→ **EXERCISE DATA**:
--*--
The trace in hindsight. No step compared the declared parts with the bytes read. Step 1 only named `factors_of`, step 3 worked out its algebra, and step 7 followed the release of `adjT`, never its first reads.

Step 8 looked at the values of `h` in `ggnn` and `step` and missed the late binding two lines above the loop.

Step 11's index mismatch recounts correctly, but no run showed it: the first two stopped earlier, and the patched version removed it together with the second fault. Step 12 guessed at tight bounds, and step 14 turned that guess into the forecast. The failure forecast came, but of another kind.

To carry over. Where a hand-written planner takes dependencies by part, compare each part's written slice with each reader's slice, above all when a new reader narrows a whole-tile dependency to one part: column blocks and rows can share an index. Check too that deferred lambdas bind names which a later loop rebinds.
--*--
→ **EXERCISE BRIEF**: All of the material, restated exactly, is the expected result.

→ **ANSWER FOR THE TASK**:
The trace in hindsight. No step compared the declared parts with the bytes read. Step 1 only named `factors_of`, step 3 worked out its algebra, and step 7 followed the release of `adjT`, never its first reads.

Step 8 looked at the values of `h` in `ggnn` and `step` and missed the late binding two lines above the loop.

Step 11's index mismatch recounts correctly, but no run showed it: the first two stopped earlier, and the patched version removed it together with the second fault. Step 12 guessed at tight bounds, and step 14 turned that guess into the forecast. The failure forecast came, but of another kind.

To carry over. Where a hand-written planner takes dependencies by part, compare each part's written slice with each reader's slice, above all when a new reader narrows a whole-tile dependency to one part: column blocks and rows can share an index. Check too that deferred lambdas bind names which a later loop rebinds.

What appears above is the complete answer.